• _MATERIAL FOR THIS EXERCISE_:
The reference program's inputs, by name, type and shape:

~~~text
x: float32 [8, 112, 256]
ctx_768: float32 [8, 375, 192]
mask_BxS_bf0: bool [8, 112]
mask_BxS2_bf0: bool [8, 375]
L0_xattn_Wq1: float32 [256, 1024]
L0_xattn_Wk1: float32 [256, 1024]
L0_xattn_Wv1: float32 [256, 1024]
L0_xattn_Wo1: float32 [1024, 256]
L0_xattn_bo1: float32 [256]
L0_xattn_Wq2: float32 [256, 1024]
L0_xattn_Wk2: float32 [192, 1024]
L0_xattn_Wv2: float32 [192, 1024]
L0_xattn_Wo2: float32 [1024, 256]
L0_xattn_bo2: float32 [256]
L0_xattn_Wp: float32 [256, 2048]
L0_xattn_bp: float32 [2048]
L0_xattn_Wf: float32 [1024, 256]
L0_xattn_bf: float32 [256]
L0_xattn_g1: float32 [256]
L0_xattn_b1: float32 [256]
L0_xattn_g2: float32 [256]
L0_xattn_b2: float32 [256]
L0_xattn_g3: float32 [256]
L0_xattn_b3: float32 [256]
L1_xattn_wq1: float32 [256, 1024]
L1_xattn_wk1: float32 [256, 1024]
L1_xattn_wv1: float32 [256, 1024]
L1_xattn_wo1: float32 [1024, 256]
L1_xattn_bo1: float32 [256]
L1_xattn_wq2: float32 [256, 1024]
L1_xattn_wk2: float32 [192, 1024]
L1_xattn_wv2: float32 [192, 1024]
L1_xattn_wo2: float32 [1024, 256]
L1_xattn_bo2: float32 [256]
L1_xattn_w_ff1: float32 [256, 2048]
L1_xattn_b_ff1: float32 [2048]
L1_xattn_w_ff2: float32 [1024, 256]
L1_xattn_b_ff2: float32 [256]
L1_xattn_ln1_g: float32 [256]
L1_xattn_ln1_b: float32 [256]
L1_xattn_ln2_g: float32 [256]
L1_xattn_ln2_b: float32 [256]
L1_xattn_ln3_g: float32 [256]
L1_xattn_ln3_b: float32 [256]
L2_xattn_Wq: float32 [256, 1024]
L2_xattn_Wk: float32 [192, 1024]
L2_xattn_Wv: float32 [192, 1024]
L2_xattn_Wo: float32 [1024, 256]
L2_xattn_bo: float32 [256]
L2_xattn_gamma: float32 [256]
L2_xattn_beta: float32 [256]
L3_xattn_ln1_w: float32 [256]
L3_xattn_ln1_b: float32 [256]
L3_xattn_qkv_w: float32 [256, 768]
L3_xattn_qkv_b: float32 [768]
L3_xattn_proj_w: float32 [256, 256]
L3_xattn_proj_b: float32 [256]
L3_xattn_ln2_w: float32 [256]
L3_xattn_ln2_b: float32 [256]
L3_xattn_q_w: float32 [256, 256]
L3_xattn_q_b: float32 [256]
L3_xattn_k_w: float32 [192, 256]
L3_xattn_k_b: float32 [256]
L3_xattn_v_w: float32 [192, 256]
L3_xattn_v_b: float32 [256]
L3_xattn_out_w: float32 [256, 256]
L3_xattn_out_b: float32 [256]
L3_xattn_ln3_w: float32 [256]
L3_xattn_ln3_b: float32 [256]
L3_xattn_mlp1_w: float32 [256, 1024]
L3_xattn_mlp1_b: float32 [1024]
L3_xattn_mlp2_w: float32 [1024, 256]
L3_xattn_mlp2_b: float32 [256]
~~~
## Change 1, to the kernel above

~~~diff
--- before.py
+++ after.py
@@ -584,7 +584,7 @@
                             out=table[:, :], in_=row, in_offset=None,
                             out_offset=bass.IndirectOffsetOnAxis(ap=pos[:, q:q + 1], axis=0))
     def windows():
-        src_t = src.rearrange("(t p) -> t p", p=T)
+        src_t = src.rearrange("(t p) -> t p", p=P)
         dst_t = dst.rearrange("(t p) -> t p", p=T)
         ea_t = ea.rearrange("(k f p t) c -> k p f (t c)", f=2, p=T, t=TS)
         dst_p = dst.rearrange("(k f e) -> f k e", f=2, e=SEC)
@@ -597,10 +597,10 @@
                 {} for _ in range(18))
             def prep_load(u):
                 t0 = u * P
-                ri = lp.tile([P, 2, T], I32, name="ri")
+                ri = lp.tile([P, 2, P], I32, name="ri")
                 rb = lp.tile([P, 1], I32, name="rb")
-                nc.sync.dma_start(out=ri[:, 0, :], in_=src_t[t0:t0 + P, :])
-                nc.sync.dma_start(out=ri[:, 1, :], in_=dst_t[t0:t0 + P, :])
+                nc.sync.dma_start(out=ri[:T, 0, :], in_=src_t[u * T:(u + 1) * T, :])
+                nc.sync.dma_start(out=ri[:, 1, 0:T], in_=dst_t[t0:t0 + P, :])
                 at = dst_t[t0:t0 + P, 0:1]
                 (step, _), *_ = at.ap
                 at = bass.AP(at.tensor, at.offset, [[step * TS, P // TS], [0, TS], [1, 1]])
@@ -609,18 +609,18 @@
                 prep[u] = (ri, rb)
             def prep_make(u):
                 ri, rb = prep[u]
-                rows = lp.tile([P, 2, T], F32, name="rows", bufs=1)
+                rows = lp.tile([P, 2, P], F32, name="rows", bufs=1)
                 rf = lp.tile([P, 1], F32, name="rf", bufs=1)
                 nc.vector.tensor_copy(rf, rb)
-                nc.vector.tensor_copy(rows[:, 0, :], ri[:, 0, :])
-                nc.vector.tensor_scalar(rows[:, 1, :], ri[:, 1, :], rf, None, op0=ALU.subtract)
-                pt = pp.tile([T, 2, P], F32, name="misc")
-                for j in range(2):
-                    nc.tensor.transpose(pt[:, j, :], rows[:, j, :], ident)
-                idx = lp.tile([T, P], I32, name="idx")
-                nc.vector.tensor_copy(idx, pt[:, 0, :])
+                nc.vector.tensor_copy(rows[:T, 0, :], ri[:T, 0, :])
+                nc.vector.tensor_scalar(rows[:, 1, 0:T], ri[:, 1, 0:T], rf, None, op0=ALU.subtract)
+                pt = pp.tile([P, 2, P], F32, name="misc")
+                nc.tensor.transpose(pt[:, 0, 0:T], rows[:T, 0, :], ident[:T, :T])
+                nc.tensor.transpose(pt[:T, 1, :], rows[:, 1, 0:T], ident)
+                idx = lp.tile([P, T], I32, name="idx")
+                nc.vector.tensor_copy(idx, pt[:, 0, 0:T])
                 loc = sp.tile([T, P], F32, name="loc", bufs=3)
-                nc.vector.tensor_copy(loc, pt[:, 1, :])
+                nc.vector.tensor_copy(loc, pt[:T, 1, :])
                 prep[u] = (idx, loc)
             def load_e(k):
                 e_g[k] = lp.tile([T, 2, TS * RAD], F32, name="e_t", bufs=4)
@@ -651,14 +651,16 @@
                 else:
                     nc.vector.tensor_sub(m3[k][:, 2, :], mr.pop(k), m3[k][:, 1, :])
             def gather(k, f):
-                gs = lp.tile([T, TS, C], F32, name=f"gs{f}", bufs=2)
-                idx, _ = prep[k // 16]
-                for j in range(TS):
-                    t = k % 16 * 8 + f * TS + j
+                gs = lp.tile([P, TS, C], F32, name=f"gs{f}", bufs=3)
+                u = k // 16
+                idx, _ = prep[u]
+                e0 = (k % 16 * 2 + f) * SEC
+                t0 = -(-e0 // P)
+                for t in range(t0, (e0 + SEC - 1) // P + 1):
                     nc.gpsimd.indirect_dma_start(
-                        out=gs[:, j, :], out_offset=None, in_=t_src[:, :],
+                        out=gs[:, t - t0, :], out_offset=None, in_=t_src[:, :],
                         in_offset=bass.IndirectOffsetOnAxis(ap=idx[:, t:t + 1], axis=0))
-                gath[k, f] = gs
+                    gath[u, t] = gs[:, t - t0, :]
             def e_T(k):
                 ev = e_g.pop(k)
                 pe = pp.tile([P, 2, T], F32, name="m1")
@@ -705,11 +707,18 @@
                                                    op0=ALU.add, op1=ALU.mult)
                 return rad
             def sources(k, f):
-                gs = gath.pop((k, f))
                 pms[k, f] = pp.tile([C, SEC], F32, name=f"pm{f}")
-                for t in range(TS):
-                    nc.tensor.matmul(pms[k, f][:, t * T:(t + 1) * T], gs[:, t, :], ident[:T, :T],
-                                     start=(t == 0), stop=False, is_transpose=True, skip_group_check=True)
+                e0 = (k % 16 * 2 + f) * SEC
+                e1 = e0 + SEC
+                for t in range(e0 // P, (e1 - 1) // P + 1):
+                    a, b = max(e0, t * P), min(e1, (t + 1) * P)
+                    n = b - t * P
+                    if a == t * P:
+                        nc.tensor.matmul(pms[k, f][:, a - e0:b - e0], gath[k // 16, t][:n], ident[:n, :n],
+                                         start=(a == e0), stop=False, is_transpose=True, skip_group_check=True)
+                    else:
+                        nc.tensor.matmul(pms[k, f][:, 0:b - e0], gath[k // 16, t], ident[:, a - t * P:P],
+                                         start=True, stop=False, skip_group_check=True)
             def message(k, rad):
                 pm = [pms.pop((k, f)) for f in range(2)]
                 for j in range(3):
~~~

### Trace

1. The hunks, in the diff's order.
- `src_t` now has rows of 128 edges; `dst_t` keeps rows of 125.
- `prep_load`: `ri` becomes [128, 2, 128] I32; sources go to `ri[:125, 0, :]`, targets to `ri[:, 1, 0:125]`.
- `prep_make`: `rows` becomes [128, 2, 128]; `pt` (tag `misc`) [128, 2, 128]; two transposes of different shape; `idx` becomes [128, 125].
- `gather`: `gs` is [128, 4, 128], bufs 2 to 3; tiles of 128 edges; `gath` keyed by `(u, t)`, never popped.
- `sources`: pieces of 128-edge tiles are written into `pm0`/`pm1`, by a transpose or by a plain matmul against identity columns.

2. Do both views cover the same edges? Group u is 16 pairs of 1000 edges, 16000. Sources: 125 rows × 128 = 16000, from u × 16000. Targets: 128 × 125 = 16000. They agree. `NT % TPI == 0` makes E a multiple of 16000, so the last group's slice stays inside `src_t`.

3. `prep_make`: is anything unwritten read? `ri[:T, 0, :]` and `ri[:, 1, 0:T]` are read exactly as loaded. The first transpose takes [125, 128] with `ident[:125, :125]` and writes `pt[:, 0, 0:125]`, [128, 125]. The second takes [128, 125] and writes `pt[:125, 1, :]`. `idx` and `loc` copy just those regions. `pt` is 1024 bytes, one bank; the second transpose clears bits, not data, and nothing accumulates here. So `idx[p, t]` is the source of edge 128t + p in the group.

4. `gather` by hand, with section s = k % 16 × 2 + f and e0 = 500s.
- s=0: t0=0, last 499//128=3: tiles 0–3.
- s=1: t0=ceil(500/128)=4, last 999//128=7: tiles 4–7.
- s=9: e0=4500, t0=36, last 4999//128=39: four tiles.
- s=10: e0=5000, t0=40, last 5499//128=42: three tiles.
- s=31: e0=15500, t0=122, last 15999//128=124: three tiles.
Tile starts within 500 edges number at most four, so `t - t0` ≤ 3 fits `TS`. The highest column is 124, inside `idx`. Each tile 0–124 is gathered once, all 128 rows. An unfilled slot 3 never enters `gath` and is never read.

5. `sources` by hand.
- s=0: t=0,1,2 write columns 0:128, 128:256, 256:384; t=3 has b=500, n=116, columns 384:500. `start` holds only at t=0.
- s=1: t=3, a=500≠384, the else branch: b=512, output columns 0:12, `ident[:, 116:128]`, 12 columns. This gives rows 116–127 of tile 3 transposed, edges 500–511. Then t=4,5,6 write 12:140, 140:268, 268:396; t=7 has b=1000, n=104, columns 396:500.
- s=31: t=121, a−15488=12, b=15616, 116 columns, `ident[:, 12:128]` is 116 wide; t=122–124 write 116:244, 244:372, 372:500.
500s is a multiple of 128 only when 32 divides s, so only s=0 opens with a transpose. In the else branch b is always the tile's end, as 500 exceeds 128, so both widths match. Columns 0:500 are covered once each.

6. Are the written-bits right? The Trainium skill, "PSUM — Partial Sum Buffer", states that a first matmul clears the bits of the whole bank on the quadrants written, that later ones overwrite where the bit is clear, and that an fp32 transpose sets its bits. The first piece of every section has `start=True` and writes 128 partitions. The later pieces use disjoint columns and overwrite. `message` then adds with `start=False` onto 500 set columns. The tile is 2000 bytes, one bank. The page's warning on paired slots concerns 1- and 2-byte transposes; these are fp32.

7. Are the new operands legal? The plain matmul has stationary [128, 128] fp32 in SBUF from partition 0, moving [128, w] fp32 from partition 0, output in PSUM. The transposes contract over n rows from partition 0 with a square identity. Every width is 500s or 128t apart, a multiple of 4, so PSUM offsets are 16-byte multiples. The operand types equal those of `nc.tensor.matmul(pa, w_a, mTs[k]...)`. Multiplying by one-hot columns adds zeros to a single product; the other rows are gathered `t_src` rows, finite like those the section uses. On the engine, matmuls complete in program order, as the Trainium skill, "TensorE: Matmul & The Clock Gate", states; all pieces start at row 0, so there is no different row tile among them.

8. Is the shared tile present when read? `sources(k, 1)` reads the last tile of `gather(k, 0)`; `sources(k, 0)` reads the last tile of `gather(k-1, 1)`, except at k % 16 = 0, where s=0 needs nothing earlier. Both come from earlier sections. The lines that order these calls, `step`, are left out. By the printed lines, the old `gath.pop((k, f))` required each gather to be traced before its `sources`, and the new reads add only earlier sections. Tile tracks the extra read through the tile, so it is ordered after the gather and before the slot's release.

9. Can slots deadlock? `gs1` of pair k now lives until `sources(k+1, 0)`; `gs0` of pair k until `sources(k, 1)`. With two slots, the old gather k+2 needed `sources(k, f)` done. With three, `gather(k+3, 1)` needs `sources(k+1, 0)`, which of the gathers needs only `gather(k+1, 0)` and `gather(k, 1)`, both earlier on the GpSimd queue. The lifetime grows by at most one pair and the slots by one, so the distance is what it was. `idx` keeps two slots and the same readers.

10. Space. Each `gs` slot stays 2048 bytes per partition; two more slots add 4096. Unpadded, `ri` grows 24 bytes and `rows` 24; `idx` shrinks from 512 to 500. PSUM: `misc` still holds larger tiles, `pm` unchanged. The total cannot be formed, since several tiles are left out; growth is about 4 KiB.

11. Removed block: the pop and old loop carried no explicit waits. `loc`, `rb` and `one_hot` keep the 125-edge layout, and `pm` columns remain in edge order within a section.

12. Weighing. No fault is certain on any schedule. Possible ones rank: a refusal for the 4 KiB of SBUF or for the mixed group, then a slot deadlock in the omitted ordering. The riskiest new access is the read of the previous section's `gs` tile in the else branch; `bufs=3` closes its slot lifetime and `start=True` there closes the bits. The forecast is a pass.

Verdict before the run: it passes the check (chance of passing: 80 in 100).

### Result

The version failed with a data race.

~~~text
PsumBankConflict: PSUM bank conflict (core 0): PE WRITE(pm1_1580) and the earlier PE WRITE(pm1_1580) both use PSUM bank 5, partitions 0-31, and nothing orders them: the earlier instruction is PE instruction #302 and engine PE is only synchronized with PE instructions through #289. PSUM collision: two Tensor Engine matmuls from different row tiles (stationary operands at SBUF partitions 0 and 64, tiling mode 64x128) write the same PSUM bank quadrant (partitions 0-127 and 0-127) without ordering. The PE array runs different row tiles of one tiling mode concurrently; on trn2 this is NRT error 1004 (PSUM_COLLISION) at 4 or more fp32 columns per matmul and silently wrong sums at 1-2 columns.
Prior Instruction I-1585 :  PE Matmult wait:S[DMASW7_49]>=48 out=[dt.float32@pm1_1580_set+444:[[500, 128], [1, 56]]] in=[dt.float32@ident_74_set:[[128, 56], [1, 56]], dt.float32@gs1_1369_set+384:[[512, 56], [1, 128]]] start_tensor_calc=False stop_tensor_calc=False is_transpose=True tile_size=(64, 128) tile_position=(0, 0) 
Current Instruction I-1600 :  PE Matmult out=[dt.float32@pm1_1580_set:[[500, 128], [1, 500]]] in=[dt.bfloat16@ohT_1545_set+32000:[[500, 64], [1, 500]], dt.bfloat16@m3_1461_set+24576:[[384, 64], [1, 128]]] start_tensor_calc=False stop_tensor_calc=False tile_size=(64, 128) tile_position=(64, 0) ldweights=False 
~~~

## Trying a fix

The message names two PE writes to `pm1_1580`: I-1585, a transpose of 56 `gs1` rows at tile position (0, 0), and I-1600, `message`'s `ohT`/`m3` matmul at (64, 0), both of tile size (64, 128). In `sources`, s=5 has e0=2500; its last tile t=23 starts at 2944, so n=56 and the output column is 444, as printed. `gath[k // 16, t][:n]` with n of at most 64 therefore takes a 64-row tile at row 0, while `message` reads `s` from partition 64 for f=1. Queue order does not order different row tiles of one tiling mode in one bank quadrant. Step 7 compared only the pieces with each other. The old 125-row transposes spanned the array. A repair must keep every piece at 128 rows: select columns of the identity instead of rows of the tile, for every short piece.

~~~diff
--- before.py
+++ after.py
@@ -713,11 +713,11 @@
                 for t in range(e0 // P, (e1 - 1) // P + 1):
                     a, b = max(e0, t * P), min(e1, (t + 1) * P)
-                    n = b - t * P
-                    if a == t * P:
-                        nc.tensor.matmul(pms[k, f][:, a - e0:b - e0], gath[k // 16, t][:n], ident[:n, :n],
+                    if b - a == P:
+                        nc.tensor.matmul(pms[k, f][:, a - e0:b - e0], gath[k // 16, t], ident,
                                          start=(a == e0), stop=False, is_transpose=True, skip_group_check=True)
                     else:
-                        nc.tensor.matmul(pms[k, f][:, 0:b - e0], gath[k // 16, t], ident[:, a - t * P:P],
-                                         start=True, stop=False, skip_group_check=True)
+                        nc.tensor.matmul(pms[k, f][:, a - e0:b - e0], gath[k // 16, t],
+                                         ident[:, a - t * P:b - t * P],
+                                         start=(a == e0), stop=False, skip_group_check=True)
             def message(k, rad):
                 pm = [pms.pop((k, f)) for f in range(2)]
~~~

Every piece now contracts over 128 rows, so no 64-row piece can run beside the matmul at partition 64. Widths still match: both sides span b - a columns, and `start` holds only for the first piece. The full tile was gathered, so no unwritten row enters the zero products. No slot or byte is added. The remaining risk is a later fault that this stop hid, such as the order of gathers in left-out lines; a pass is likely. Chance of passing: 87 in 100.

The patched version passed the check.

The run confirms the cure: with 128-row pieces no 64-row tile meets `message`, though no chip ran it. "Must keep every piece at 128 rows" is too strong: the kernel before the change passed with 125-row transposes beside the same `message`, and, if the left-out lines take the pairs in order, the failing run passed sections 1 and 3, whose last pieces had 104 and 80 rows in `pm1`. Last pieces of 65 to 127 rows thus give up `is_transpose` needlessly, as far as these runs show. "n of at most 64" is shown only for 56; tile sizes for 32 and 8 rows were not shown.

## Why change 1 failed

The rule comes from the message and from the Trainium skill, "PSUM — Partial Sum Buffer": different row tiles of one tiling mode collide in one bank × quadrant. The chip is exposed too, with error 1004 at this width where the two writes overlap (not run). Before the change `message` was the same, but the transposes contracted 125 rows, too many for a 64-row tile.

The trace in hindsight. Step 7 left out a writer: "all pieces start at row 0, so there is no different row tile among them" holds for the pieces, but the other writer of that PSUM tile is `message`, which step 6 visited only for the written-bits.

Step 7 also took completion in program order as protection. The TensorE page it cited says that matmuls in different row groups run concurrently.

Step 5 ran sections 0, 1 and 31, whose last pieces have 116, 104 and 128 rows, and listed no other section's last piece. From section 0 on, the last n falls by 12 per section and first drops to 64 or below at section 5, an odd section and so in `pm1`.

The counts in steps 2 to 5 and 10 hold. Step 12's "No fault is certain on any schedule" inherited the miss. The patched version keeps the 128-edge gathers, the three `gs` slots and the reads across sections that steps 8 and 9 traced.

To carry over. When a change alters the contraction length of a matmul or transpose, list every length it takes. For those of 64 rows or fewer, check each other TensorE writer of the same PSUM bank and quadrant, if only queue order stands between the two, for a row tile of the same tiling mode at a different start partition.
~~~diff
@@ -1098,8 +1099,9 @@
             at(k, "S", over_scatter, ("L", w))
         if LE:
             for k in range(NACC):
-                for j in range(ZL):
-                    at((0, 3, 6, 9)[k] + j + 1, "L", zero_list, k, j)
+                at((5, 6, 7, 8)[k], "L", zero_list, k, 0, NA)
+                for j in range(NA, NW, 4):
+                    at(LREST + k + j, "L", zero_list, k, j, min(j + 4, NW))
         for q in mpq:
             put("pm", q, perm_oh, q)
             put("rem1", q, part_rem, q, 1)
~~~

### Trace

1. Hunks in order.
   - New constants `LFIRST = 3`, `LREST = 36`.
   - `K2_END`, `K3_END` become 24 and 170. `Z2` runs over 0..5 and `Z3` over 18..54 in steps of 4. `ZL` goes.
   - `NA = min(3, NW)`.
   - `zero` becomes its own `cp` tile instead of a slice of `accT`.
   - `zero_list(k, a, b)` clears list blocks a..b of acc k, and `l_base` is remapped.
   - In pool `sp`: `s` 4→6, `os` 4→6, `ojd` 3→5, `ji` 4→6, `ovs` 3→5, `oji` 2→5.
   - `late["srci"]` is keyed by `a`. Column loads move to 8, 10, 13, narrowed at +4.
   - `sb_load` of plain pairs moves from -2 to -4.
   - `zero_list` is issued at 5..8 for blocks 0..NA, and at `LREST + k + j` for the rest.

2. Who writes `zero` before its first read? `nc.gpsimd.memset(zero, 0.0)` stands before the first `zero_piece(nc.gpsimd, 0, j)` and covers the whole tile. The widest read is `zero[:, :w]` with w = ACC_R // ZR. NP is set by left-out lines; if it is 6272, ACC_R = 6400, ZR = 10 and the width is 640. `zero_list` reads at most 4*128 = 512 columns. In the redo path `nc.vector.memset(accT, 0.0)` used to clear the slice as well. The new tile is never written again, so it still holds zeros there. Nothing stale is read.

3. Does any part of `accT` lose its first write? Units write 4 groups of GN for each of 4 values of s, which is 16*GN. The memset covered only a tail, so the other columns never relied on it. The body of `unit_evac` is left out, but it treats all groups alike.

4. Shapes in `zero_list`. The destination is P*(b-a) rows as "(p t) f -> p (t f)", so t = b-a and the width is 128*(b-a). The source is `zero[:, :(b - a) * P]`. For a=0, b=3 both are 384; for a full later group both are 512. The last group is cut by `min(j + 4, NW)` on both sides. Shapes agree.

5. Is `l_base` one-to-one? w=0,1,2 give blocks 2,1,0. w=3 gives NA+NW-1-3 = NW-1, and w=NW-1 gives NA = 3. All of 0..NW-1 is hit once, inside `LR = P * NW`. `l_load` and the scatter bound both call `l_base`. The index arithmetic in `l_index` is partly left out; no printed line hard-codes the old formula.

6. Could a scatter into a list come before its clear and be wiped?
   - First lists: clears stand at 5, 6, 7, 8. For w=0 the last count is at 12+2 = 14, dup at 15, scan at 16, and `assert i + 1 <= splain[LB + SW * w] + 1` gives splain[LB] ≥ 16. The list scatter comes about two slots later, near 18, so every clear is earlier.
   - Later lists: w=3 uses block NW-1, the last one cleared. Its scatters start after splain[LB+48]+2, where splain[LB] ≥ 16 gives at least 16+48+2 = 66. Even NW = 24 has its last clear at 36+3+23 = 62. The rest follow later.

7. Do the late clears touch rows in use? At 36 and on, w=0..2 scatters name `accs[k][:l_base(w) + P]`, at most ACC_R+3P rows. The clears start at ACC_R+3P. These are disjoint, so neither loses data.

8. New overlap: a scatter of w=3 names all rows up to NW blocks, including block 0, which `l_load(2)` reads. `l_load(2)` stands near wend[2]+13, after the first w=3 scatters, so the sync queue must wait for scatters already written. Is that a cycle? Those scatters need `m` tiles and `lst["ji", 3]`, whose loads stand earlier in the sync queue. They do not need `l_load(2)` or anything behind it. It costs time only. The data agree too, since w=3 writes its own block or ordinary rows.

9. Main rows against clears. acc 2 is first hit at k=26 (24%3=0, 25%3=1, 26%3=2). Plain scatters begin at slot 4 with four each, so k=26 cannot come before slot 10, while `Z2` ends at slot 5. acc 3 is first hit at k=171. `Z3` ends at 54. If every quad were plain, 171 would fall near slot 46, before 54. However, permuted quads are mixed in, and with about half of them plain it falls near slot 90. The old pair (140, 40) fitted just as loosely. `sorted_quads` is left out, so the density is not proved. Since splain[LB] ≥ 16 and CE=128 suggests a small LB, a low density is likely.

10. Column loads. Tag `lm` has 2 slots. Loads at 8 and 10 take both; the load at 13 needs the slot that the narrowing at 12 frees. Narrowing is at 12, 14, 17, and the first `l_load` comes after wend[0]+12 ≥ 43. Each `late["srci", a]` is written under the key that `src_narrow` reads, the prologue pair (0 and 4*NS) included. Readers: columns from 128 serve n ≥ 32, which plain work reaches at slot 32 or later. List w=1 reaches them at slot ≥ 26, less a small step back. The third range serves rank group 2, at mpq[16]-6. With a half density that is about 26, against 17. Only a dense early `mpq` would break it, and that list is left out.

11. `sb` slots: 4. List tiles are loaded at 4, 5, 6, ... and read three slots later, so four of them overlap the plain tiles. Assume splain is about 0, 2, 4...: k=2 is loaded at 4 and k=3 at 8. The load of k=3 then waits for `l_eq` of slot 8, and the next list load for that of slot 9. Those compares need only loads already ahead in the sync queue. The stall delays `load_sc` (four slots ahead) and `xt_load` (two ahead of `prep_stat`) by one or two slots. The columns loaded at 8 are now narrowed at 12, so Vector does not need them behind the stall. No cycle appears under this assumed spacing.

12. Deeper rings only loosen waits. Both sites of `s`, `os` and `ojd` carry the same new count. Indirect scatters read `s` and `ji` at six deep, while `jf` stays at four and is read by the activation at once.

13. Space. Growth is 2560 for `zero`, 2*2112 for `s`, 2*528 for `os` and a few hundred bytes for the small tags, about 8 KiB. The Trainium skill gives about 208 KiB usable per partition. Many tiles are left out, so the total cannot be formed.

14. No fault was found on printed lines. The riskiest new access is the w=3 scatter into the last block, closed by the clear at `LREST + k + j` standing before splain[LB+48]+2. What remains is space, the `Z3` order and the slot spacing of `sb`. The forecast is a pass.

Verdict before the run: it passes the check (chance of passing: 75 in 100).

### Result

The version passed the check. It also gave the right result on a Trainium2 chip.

• _EXERCISE AIM_: Look above for the line containing "the old formula.". Output from there through the line containing "6. Could a scatter", exactly and inclusively.

• _PROBLEM SOLUTION_:
5. Is `l_base` one-to-one? w=0,1,2 give blocks 2,1,0. w=3 gives NA+NW-1-3 = NW-1, and w=NW-1 gives NA = 3. All of 0..NW-1 is hit once, inside `LR = P * NW`. `l_load` and the scatter bound both call `l_base`. The index arithmetic in `l_index` is partly left out; no printed line hard-codes the old formula.

6. Could a scatter into a list come before its clear and be wiped?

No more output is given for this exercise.